AIM OF THE TASK: Range to output from the entries below: the line containing "s = 4 or 6." through the line containing "2. New tensors.". Set it down exactly, ends included, nothing else.

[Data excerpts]
:::::
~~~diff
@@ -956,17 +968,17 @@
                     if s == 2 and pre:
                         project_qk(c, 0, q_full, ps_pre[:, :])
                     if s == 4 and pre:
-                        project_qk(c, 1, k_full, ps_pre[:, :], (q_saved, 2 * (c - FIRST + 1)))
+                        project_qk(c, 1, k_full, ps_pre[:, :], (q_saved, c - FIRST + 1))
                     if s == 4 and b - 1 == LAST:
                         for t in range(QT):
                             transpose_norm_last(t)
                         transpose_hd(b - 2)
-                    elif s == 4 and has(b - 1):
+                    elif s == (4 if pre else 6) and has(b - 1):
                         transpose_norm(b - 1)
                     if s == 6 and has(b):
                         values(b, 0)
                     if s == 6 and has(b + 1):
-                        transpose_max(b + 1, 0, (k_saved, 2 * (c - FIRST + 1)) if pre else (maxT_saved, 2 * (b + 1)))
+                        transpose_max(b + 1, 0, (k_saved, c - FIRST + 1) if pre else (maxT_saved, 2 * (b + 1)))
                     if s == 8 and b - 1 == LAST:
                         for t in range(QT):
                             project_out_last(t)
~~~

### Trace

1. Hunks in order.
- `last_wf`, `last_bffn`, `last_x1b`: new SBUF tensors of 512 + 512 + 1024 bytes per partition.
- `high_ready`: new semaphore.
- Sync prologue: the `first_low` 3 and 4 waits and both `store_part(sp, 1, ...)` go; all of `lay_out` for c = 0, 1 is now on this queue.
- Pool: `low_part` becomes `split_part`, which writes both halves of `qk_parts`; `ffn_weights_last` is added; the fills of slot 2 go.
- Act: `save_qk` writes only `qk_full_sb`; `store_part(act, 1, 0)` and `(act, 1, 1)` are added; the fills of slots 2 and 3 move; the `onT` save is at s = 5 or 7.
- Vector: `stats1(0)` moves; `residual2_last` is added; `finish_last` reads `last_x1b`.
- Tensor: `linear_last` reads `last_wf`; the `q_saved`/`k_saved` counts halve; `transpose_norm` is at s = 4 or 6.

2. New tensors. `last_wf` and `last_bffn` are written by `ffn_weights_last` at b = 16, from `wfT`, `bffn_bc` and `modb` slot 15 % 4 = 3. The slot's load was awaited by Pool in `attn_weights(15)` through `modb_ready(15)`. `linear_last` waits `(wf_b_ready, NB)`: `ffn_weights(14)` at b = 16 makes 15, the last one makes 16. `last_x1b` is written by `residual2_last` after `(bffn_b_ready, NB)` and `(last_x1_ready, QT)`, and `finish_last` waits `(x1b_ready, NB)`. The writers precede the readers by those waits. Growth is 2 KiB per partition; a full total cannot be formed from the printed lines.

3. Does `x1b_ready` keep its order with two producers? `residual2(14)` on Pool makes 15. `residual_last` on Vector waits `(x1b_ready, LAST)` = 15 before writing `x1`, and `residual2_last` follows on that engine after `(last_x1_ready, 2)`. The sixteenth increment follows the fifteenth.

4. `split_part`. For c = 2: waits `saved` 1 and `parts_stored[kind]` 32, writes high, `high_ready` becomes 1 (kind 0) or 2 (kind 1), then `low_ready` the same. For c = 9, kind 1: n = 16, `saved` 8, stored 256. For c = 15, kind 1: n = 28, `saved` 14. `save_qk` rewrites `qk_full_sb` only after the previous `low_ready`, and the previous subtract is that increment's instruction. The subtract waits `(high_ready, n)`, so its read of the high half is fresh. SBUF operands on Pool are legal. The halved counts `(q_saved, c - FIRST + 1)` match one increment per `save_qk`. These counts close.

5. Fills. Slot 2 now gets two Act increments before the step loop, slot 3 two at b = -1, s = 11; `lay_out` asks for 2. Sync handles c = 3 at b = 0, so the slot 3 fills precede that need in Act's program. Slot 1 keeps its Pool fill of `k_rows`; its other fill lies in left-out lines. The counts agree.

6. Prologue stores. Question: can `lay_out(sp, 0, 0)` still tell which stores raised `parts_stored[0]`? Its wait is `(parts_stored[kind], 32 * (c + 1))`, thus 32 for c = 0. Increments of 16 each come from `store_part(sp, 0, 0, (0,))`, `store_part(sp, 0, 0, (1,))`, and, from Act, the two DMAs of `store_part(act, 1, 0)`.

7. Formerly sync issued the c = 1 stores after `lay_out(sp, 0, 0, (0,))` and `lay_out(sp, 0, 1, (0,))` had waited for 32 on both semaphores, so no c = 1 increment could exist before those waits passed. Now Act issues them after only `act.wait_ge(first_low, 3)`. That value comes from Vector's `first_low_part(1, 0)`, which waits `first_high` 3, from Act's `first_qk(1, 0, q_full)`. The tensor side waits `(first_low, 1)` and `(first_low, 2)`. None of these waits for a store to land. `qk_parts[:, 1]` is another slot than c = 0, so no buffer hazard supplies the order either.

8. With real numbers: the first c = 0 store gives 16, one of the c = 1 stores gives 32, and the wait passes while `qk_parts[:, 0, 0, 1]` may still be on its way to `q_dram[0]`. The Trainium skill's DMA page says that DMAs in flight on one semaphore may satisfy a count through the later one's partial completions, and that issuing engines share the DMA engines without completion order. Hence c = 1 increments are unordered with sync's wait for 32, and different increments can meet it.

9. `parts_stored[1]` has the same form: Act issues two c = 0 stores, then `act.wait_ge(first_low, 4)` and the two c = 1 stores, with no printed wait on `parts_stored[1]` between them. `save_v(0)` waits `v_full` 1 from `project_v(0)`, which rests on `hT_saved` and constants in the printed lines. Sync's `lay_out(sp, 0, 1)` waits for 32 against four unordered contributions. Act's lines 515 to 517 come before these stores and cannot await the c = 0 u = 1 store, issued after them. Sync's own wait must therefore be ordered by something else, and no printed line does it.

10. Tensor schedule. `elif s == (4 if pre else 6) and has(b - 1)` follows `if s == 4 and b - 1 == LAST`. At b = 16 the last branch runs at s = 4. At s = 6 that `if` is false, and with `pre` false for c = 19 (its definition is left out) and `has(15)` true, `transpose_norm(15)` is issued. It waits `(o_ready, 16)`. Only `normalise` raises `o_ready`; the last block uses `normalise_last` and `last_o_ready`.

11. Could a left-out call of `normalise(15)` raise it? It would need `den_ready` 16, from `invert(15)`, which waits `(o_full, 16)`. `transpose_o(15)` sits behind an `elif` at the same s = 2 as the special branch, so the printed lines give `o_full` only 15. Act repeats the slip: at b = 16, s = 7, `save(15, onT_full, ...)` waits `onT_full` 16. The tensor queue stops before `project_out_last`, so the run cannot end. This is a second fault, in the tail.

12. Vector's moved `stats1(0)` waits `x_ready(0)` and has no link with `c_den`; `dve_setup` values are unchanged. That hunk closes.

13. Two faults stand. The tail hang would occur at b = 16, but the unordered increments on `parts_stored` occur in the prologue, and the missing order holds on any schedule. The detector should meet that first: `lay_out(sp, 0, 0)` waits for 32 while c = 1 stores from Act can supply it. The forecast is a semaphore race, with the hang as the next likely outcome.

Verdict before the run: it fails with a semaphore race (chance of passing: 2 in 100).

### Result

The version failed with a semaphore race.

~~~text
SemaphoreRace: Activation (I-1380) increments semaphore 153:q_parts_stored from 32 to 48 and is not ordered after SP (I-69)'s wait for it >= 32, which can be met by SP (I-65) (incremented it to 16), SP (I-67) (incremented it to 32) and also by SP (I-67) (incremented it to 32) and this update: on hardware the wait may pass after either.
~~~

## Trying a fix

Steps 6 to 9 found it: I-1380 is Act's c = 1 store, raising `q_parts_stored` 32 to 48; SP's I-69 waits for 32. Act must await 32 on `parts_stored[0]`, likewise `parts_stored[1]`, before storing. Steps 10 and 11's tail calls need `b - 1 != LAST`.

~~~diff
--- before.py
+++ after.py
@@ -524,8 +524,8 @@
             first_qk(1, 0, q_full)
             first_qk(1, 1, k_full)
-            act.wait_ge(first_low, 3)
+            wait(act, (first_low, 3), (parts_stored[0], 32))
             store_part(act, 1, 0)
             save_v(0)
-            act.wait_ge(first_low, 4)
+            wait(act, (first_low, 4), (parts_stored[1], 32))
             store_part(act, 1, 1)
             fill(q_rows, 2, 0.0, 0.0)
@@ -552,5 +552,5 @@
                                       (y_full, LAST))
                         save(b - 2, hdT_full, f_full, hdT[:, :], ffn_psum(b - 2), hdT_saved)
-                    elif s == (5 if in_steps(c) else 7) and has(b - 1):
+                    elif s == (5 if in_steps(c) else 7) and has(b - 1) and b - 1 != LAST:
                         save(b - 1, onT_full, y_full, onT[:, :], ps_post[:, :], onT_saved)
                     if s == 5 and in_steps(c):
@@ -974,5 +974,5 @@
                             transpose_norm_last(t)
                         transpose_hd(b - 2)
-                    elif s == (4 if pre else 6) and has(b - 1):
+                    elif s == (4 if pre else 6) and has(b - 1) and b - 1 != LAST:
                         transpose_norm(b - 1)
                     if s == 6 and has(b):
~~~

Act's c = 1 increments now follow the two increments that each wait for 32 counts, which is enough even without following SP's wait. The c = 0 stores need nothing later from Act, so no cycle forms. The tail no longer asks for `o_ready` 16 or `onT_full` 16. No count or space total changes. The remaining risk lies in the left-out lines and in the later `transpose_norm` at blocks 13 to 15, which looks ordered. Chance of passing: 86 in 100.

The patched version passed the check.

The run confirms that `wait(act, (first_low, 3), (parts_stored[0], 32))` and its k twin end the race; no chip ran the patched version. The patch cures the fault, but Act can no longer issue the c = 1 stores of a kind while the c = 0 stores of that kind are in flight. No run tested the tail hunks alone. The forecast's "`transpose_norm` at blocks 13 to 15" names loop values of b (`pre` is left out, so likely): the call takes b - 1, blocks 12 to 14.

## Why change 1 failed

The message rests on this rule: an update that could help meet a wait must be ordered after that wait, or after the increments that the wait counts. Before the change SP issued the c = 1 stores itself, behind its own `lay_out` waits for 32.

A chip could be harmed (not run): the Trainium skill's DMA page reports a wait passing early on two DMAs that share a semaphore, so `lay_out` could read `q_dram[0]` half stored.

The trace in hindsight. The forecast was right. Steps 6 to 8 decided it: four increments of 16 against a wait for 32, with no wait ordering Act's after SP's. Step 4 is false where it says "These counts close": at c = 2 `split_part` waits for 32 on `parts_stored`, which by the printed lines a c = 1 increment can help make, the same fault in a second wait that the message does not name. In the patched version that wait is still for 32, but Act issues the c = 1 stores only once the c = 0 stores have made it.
:::::
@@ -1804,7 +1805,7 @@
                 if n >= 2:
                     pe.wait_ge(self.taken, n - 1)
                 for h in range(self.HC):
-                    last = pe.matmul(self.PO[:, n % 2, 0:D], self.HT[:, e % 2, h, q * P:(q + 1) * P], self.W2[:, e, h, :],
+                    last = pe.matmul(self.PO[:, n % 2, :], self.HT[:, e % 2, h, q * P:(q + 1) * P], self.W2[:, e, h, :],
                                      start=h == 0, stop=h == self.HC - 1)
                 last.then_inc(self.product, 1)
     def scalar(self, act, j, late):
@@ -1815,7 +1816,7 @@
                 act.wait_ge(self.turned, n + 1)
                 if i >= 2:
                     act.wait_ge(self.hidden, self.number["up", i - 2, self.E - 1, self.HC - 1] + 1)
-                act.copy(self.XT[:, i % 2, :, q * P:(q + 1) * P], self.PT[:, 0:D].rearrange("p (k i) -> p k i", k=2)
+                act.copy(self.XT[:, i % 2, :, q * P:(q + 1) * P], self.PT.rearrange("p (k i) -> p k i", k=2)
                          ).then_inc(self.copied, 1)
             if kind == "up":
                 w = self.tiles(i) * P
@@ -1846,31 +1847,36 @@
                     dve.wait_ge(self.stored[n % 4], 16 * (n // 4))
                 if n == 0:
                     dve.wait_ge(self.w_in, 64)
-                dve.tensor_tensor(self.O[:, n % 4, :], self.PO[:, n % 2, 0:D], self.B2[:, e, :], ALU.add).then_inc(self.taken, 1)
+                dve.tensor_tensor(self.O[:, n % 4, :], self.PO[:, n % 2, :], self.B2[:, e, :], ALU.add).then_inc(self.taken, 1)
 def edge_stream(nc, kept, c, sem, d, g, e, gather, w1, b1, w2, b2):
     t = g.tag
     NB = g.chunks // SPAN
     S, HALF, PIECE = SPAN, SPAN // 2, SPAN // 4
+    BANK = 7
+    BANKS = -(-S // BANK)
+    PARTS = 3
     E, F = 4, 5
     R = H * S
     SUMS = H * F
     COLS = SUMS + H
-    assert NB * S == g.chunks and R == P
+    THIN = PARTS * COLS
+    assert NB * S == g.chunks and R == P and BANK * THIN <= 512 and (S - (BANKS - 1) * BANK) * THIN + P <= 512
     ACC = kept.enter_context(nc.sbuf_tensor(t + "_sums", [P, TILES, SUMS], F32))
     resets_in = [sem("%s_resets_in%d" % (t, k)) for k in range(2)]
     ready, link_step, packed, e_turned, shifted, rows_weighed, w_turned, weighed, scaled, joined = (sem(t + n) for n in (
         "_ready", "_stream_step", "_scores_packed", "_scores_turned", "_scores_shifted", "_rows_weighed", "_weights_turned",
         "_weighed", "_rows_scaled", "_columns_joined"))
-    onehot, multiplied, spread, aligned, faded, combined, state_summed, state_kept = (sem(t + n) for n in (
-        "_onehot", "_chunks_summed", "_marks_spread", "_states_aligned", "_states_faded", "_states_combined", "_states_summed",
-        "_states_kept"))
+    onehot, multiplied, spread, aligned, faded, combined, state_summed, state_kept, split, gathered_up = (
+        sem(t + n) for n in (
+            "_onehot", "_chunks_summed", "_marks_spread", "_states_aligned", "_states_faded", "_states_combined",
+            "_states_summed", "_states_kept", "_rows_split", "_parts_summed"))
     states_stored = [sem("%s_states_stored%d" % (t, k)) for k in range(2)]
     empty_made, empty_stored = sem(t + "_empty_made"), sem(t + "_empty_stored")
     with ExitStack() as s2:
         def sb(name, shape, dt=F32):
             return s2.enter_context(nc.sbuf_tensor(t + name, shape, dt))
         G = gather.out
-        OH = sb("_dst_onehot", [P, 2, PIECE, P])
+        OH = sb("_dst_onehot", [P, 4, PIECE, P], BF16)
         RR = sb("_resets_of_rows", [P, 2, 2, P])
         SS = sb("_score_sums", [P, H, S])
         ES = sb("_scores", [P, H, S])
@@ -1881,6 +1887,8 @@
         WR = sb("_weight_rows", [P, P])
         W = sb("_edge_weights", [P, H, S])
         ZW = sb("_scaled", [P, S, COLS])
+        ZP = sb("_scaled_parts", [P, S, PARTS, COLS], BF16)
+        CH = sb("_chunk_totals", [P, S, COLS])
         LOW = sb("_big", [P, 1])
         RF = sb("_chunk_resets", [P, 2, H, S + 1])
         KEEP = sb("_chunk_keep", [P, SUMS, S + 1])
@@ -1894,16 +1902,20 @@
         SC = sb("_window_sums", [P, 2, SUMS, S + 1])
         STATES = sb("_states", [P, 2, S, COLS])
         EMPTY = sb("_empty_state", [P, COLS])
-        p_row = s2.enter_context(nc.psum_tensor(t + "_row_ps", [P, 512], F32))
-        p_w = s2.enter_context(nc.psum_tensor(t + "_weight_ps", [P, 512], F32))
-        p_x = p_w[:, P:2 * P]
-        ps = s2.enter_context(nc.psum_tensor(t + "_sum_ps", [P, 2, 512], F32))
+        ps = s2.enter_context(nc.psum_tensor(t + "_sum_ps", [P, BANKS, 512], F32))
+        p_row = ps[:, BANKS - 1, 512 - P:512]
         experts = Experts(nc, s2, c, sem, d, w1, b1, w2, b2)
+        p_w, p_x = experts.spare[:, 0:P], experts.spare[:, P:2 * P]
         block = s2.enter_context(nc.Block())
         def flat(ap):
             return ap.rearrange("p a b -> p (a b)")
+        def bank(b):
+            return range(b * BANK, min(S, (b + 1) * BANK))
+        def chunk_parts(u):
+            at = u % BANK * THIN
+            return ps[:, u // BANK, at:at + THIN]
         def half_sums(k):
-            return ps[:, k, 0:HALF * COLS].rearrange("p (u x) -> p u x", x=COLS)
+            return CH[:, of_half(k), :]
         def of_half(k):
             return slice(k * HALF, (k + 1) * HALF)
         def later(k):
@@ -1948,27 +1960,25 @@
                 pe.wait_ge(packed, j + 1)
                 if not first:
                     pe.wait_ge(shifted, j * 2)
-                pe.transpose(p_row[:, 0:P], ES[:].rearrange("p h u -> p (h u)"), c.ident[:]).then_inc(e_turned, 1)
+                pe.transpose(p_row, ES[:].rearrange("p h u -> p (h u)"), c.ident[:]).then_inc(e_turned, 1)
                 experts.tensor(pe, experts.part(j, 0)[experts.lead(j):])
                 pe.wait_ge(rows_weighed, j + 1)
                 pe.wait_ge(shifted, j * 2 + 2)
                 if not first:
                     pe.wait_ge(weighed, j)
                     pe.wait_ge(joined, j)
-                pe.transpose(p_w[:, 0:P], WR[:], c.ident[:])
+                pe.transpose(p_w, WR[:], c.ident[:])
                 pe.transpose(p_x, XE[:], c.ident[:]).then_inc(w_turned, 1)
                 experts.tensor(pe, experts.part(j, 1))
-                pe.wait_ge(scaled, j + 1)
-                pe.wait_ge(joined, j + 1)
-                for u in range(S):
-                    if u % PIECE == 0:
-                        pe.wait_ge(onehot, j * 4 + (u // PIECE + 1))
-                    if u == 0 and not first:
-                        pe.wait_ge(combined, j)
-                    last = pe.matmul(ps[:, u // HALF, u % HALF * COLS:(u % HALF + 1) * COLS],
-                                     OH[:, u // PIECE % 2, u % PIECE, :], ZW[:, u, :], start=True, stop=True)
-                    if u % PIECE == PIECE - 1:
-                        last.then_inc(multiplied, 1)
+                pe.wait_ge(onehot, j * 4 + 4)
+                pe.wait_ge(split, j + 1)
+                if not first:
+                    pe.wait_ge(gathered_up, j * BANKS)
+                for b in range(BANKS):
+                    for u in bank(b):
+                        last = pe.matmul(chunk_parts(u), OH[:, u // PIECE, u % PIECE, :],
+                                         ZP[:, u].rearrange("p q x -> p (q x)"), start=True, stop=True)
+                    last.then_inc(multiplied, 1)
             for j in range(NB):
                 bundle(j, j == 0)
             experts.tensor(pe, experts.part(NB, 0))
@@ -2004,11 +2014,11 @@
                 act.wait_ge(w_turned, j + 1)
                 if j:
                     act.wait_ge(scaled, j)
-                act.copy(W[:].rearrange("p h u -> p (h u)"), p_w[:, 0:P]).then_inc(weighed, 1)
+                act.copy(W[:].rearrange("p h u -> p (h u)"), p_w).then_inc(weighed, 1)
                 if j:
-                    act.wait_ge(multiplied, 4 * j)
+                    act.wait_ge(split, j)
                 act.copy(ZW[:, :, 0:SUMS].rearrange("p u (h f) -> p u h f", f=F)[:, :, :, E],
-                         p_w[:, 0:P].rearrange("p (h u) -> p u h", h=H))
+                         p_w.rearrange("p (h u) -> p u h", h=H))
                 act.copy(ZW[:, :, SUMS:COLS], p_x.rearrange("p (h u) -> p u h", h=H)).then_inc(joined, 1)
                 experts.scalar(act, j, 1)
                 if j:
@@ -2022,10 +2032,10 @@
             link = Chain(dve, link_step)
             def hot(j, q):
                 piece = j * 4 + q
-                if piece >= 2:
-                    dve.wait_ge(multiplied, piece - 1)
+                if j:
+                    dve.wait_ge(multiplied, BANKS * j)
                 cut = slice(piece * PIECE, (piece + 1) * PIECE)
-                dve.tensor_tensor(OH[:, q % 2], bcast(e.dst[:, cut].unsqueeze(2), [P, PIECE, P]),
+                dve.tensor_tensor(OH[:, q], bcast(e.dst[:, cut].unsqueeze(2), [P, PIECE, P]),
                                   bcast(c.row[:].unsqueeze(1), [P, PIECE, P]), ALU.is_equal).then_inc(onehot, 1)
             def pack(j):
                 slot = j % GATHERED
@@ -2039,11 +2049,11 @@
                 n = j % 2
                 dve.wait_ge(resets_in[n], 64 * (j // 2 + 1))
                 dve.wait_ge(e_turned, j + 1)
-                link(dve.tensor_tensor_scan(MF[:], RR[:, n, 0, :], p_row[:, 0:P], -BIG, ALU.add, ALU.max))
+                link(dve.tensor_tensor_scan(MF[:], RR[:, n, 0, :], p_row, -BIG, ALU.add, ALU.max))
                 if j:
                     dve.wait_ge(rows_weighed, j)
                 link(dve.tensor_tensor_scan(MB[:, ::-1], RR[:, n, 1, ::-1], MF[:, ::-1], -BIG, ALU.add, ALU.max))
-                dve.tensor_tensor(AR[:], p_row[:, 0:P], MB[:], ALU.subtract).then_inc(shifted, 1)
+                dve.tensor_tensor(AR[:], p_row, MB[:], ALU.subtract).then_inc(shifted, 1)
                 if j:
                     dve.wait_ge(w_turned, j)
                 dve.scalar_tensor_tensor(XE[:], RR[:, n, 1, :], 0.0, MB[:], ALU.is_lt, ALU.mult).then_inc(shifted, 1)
:::::
EXPECTED ANSWER:
- Tensor: `linear_last` reads `last_wf`; the `q_saved`/`k_saved` counts halve; `transpose_norm` is at s = 4 or 6.

2. New tensors. `last_wf` and `last_bffn` are written by `ffn_weights_last` at b = 16, from `wfT`, `bffn_bc` and `modb` slot 15 % 4 = 3. The slot's load was awaited by Pool in `attn_weights(15)` through `modb_ready(15)`. `linear_last` waits `(wf_b_ready, NB)`: `ffn_weights(14)` at b = 16 makes 15, the last one makes 16. `last_x1b` is written by `residual2_last` after `(bffn_b_ready, NB)` and `(last_x1_ready, QT)`, and `finish_last` waits `(x1b_ready, NB)`. The writers precede the readers by those waits. Growth is 2 KiB per partition; a full total cannot be formed from the printed lines.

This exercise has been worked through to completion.